The Art Institute of Chicago

Chicago, United States

Credit Line

Gift of Arthur M. Wood, Sr. in memory of Pauline Palmer Wood

Background & Context

Background Story

"Stacks of Wheat (End of Summer)" presents the same Giverny grainstacks under a completely different atmospheric regime: the clear, high light of late summer afternoon rather than the warm gloaming of autumn. The painting belongs to the second group of Monet's Haystack series, executed in September 1890 before the autumn equinox shifted the light toward lower angles and cooler tones.
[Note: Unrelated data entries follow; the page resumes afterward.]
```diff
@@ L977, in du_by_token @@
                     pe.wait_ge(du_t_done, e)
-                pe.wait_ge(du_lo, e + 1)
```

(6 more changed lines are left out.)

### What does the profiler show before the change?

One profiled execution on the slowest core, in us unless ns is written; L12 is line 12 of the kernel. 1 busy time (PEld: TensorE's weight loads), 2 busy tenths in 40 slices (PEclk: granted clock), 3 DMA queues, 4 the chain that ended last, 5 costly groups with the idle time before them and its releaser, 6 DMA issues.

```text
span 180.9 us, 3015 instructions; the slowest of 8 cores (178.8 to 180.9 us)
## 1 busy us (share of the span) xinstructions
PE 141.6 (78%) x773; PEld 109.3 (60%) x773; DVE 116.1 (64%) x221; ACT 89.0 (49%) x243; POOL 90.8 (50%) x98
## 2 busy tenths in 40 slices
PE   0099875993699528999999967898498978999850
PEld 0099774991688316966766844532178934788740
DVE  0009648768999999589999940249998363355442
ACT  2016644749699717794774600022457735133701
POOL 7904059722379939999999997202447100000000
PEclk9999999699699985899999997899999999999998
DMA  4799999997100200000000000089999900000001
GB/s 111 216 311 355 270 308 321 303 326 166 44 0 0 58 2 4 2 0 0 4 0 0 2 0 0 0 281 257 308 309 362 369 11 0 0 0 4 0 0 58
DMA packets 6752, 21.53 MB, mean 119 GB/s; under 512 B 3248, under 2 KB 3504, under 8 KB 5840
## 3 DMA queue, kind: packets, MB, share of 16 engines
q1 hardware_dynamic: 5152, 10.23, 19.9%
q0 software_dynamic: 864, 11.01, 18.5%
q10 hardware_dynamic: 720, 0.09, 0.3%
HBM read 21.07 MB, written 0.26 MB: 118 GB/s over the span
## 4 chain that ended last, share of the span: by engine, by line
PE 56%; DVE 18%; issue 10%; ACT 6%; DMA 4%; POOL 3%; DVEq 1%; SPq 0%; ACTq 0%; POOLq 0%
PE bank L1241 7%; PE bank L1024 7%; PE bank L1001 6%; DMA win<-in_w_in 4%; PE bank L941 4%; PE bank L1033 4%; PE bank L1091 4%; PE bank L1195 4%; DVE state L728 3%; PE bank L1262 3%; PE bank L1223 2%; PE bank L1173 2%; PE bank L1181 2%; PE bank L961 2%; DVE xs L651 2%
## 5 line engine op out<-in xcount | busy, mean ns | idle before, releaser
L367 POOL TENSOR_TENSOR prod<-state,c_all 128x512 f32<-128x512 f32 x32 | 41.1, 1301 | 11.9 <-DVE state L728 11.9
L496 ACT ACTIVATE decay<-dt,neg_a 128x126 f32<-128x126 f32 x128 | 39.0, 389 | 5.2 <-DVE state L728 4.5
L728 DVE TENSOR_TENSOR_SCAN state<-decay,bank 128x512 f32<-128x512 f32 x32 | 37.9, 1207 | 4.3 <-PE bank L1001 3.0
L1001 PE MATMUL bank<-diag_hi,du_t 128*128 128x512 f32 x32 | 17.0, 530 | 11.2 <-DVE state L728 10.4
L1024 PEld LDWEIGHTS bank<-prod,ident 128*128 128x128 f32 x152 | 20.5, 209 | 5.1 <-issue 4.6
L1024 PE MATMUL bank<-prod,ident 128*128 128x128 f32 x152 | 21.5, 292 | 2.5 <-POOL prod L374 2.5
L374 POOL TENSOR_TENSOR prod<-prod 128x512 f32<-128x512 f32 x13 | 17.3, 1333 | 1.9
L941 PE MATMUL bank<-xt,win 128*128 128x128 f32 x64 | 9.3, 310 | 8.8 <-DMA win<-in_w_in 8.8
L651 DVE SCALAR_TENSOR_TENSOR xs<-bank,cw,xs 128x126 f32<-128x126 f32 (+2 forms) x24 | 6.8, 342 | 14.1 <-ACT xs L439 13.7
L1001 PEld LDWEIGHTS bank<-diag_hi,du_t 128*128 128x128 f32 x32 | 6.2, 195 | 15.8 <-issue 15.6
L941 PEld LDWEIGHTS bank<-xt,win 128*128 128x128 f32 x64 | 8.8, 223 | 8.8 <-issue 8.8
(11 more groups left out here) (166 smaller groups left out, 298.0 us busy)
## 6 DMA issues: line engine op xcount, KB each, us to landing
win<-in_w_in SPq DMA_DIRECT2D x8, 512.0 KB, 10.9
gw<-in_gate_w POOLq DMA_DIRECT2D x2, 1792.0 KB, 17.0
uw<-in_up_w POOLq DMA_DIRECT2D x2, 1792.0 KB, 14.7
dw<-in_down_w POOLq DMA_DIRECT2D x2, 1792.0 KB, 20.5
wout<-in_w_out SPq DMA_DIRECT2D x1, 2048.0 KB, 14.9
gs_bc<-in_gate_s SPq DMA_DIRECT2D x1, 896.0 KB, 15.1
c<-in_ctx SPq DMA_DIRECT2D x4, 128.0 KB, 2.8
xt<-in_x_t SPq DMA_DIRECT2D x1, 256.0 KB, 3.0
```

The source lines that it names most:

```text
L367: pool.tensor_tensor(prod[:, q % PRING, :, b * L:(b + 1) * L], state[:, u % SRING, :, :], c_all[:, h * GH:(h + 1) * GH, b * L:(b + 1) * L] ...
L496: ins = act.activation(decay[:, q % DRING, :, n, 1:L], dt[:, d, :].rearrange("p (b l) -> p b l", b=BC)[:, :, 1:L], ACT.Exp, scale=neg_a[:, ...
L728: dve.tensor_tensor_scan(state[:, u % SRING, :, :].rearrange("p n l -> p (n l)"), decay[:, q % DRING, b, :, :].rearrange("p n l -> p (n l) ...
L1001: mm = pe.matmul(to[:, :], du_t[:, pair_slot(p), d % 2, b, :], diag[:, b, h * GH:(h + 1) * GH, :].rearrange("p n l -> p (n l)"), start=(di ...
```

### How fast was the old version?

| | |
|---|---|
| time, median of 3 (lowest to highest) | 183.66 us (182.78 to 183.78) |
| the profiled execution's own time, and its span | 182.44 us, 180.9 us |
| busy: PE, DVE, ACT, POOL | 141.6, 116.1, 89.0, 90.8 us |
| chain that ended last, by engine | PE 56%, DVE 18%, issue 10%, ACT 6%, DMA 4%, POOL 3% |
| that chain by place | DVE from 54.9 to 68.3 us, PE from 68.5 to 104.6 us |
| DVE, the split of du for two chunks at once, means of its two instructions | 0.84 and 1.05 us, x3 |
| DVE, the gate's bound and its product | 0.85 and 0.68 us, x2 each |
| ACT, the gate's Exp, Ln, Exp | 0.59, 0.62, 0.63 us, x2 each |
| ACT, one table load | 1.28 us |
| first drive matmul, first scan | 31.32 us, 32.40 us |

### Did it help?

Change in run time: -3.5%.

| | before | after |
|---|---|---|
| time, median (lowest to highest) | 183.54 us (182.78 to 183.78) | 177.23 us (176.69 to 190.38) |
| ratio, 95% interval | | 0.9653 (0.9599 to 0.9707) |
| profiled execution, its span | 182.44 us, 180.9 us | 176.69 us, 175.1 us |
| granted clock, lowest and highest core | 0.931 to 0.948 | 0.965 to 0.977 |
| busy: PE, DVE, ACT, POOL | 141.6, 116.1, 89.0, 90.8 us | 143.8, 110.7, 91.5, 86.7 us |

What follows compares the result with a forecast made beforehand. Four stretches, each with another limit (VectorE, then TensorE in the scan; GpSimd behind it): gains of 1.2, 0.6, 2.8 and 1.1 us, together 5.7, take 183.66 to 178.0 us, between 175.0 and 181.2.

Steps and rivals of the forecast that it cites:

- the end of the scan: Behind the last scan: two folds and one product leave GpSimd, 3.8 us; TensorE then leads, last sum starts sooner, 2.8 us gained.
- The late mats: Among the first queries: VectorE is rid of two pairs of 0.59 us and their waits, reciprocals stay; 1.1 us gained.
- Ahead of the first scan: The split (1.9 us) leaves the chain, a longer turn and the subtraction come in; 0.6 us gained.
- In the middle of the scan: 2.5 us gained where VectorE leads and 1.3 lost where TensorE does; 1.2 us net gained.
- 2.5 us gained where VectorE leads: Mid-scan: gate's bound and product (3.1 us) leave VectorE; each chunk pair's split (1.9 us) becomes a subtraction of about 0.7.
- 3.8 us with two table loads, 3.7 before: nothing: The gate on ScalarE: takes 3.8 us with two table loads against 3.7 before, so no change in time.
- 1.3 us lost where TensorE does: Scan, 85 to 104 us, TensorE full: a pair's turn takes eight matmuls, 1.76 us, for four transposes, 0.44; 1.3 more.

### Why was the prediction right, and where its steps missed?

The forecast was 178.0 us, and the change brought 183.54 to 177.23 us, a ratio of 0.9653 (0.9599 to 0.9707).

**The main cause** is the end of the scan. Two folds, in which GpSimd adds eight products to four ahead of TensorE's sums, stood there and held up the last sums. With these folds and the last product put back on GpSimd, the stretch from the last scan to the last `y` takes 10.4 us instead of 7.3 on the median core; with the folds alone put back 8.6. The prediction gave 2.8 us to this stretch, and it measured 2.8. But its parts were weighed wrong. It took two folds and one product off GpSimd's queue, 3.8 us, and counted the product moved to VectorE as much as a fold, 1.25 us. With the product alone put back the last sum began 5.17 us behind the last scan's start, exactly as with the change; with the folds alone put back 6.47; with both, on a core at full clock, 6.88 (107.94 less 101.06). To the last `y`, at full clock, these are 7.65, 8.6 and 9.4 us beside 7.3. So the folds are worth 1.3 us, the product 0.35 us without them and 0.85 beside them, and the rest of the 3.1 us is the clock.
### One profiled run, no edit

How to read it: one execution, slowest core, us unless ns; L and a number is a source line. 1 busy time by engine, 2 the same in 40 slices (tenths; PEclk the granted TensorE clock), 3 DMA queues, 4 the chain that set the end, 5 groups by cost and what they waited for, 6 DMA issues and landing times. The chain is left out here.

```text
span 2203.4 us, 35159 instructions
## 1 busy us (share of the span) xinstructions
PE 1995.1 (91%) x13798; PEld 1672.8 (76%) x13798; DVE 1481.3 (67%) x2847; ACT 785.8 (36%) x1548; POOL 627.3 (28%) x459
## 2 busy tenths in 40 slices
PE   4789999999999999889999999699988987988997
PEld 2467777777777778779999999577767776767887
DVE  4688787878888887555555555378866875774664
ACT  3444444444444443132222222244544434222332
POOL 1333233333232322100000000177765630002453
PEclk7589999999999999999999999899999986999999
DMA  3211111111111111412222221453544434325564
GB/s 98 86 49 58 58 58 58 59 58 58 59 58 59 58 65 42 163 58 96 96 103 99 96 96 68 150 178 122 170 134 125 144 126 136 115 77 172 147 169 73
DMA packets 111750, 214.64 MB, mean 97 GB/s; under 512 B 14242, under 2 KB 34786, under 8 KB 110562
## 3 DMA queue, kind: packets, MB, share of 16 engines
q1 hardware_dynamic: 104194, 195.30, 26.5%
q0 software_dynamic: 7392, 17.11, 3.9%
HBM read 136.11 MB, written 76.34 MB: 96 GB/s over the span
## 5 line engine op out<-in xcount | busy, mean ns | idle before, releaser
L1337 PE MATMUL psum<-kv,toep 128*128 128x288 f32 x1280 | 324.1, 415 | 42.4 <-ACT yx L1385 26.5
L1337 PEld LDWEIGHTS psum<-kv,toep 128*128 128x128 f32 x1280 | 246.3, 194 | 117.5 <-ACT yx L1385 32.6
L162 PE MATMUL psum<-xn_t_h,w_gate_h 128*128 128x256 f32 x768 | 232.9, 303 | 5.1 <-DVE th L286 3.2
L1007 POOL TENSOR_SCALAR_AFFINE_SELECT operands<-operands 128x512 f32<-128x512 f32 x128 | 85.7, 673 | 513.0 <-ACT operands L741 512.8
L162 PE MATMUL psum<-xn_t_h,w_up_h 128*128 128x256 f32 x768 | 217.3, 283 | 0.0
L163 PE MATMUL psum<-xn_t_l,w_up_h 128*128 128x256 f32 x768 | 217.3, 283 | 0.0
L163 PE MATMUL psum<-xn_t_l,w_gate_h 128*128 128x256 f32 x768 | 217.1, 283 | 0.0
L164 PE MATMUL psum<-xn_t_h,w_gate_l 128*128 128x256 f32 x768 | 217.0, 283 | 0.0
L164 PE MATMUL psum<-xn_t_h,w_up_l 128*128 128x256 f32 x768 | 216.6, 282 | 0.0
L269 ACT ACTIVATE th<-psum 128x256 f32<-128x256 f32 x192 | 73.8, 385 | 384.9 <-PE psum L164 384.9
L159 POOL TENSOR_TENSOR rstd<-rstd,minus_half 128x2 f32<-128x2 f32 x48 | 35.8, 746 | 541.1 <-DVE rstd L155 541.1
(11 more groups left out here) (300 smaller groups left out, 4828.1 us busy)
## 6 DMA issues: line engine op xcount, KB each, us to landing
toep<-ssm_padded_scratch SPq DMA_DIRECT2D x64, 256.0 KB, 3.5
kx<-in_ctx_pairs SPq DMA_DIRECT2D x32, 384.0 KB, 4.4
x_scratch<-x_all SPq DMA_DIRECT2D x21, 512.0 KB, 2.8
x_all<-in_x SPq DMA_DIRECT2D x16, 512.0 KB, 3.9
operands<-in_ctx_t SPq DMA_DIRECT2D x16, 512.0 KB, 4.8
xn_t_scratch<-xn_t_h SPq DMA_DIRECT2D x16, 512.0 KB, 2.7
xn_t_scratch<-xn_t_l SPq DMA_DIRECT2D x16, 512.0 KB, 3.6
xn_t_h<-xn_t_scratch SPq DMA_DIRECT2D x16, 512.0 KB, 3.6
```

Here the stacks stand in golden fields against a pale blue sky, their shadows sharp and their surfaces almost incandescent with reflected heat. The palette is notably higher in key than the autumn and winter versions, with more yellow and less violet, more cerulean and less ultramarine. Monet painted rapidly during this period, sometimes working on ten or more canvases simultaneously, switching from one to another as the light changed. The technical virtuosity is extraordinary: each canvas required a different ground color, different brush rhythms, and different pigment mixtures to achieve the correct color temperature for its designated moment. Art historians have used X-ray and infrared imaging to reveal that Monet often scraped down and repainted passages when the weather failed to cooperate with his plans, showing the methodological discipline behind the apparent spontaneity. The Haystacks series as a whole—including this luminous summer version—established Monet as the supreme poet of French rural light and laid the theoretical groundwork for twentieth-century color field painting.

Cultural Impact

This summer Haystack demonstrates Monet's chromatic range within a single motif, establishing the serial method as a systematic investigation of color temperature and atmospheric condition.

Why It Matters

It matters as the bright counterpoint to the autumn and winter Haystacks—proof that Monet's series was not repetition but a chromatic encyclopedia of a single place.